--- Task instructions ---
Please filter the entries for the word "TOPK" and copy every line that has it.

(Records contained in a dataset)
——————
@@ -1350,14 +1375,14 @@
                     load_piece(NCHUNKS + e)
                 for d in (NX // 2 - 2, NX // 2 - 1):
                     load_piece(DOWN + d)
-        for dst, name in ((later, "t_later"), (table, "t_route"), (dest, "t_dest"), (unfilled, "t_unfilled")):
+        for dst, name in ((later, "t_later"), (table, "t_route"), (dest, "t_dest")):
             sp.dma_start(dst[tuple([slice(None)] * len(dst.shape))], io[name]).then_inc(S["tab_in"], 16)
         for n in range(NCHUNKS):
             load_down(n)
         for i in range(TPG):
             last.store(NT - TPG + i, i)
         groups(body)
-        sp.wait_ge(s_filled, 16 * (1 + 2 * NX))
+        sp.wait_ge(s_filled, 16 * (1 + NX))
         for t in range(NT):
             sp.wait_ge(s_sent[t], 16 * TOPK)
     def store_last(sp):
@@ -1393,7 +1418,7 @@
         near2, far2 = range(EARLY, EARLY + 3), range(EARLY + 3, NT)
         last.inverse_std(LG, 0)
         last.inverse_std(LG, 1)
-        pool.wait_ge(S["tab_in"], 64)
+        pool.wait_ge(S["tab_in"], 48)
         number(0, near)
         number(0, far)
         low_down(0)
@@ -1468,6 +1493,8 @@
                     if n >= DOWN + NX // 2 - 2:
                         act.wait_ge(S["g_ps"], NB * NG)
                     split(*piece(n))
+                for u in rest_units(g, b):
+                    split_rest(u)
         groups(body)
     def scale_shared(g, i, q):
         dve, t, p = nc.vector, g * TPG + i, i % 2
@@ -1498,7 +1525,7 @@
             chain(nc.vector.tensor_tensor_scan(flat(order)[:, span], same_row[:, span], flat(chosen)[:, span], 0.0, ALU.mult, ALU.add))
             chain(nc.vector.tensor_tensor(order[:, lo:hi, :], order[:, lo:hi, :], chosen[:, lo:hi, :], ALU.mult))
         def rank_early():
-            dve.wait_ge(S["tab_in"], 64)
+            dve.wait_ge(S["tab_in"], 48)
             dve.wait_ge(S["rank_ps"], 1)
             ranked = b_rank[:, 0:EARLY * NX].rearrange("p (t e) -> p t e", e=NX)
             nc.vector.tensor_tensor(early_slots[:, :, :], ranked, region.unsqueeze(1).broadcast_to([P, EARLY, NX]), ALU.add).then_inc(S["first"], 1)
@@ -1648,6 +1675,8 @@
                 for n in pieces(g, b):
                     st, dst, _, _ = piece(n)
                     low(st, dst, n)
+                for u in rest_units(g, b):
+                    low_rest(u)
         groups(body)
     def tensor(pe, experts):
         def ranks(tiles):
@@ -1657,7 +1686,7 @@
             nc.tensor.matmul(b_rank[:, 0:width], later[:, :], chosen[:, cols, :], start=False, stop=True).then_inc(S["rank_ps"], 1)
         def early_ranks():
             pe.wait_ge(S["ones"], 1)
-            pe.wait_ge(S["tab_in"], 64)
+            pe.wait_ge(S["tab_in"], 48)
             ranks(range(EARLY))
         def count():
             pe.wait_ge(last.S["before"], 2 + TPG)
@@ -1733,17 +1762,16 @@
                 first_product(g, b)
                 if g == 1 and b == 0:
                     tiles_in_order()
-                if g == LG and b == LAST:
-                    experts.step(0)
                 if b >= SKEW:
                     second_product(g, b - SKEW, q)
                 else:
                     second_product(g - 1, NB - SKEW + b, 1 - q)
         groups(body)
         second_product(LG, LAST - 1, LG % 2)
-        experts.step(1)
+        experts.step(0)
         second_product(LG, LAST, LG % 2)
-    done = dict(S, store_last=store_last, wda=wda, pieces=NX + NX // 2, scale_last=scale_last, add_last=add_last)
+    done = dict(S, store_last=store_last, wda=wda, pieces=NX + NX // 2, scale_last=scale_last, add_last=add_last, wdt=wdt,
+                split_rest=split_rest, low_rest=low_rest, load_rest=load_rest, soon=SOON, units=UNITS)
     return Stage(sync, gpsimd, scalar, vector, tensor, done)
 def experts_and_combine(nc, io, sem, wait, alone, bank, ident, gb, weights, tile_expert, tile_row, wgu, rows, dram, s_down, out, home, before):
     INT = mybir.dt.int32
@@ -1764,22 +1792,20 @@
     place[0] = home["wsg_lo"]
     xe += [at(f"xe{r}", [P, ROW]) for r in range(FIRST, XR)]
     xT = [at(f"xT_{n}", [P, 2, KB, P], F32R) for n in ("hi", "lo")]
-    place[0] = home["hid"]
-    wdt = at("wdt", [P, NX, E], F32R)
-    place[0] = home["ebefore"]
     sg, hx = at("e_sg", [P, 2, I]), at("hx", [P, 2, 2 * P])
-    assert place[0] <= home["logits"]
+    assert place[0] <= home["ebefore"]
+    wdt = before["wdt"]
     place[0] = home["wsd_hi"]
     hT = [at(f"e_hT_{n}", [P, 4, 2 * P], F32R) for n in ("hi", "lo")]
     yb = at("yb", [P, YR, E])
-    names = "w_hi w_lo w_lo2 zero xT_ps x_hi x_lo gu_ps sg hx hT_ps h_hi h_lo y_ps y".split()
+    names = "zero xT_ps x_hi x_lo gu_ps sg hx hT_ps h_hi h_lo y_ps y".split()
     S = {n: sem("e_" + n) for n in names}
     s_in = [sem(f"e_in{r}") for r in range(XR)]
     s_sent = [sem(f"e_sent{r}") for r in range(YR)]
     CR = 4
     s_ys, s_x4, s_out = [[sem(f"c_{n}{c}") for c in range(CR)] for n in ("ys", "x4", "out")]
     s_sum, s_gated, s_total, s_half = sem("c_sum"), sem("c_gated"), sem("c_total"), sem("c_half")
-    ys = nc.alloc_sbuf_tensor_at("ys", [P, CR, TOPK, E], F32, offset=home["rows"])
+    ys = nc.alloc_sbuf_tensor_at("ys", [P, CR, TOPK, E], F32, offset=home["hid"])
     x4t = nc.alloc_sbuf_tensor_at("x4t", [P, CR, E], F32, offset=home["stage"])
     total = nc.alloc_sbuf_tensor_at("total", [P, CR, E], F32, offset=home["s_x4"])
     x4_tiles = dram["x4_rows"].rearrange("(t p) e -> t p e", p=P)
——————
--- Result ---
             sp.wait_ge(s_sent[t], 16 * TOPK)
-    ys = nc.alloc_sbuf_tensor_at("ys", [P, CR, TOPK, E], F32, offset=home["rows"])
+    ys = nc.alloc_sbuf_tensor_at("ys", [P, CR, TOPK, E], F32, offset=home["hid"])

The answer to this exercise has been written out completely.